Surface Growth Driven by an Optimality Criterion
Rohan Abeyaratne, Roberto Paroni, Marco Picchi Scardaoni

TL;DR
This paper introduces a variational framework for modeling surface growth driven by an optimality principle, using constrained minimization and gradient flow concepts, with applications to elastic beams.
Contribution
It develops a novel variational approach for accretive surface growth that replaces kinetic laws with an optimality-based minimization framework.
Findings
Growth modeled as a constrained minimization problem.

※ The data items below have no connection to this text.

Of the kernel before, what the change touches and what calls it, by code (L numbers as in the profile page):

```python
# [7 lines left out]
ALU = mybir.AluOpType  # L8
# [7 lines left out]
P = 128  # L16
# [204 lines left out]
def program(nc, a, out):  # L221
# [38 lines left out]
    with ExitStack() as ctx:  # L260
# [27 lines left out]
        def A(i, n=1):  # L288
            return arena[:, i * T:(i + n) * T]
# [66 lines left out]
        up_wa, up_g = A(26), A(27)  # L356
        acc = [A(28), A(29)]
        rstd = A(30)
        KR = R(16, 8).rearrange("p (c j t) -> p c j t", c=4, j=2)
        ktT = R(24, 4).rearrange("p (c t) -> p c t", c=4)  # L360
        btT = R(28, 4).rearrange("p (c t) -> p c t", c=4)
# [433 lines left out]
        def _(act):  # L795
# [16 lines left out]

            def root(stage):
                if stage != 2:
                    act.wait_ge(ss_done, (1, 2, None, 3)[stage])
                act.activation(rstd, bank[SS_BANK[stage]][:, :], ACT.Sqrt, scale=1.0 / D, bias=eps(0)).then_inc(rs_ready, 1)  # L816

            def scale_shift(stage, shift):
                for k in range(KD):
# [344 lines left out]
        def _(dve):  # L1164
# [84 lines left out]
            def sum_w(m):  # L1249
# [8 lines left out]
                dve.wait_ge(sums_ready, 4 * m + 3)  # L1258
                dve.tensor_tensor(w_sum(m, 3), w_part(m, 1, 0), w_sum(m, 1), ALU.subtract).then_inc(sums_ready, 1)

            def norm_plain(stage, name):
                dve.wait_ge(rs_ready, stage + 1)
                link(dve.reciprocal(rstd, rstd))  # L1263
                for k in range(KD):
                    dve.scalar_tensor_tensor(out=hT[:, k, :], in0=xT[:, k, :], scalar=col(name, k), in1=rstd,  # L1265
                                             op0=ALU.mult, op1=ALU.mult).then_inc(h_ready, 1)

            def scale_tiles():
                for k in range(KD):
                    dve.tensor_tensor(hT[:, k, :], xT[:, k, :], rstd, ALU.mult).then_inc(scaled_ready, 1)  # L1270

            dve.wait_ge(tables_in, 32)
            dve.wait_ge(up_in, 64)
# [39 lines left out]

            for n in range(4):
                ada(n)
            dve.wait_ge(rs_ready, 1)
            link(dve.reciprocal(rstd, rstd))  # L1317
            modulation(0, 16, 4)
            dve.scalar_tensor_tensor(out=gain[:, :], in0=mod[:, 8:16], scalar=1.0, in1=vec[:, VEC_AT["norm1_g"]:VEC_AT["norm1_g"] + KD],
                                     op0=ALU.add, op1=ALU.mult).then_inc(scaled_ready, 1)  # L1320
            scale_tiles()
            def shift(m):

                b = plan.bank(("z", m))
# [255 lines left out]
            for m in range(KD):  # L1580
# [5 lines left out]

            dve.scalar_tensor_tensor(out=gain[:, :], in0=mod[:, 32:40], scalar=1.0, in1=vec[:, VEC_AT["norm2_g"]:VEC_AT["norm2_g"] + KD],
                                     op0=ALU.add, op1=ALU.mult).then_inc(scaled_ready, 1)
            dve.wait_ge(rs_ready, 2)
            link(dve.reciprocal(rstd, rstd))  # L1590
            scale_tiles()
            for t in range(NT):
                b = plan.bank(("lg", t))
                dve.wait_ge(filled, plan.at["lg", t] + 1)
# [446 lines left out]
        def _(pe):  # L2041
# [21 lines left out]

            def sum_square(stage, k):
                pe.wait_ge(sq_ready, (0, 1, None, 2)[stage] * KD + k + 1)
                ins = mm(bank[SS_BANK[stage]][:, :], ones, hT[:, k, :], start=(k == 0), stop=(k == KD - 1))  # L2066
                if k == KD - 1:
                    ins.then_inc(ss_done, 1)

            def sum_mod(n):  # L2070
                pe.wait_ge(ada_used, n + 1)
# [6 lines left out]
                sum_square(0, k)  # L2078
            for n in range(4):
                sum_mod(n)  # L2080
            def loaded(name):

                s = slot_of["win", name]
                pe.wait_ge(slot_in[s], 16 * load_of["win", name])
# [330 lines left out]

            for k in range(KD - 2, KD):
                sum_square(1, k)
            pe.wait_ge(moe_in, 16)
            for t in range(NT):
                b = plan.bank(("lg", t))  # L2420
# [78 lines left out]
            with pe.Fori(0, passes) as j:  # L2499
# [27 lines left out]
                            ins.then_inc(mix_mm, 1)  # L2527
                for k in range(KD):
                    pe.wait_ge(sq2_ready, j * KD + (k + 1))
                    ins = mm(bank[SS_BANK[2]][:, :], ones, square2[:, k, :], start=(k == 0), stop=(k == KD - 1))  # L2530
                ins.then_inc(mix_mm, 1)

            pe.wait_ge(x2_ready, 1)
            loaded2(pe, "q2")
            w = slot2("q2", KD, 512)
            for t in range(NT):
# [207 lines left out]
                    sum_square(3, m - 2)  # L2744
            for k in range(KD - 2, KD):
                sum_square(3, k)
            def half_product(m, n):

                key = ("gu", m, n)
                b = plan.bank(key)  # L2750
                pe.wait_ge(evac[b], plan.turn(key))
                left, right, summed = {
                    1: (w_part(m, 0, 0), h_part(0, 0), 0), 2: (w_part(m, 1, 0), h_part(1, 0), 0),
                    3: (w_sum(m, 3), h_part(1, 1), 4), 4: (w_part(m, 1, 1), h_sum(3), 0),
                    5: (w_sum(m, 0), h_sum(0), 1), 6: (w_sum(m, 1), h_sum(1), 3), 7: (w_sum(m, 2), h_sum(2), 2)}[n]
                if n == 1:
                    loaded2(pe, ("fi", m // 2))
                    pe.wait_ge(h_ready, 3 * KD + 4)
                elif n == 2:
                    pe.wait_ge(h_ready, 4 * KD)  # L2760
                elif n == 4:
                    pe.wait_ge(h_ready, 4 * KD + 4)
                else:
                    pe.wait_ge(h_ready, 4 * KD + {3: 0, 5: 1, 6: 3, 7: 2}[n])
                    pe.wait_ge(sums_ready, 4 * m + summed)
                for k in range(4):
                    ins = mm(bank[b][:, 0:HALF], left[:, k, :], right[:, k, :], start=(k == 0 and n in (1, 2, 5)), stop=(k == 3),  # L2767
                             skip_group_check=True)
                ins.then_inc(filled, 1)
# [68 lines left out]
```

Residual stresses can cause nonuniqueness and localization.
A formal limit yields a constrained gradient flow.
Abstract
We propose a variational framework for accretive surface growth driven by an optimality principle. Rather than prescribing a kinetic law, the configuration at each time step is obtained, within a time-discrete setting, as the solution of a constrained minimization problem. Growth is modeled as an irreversible surface deposition process subject to a global mass constraint, while the driving mechanism is encoded in an objective functional, here taken to be the structural mean compliance. The approach is illustrated on a linearly elastic cantilever beam whose cross-sectional height evolves through layered accretion, possibly involving prestrain and precurvature. Growth-induced residual stresses can alter the convexity of the compliance functional, leading to nonuniqueness and localization phenomena. We explore the possibility of adding a regularization term penalizing deviations from the…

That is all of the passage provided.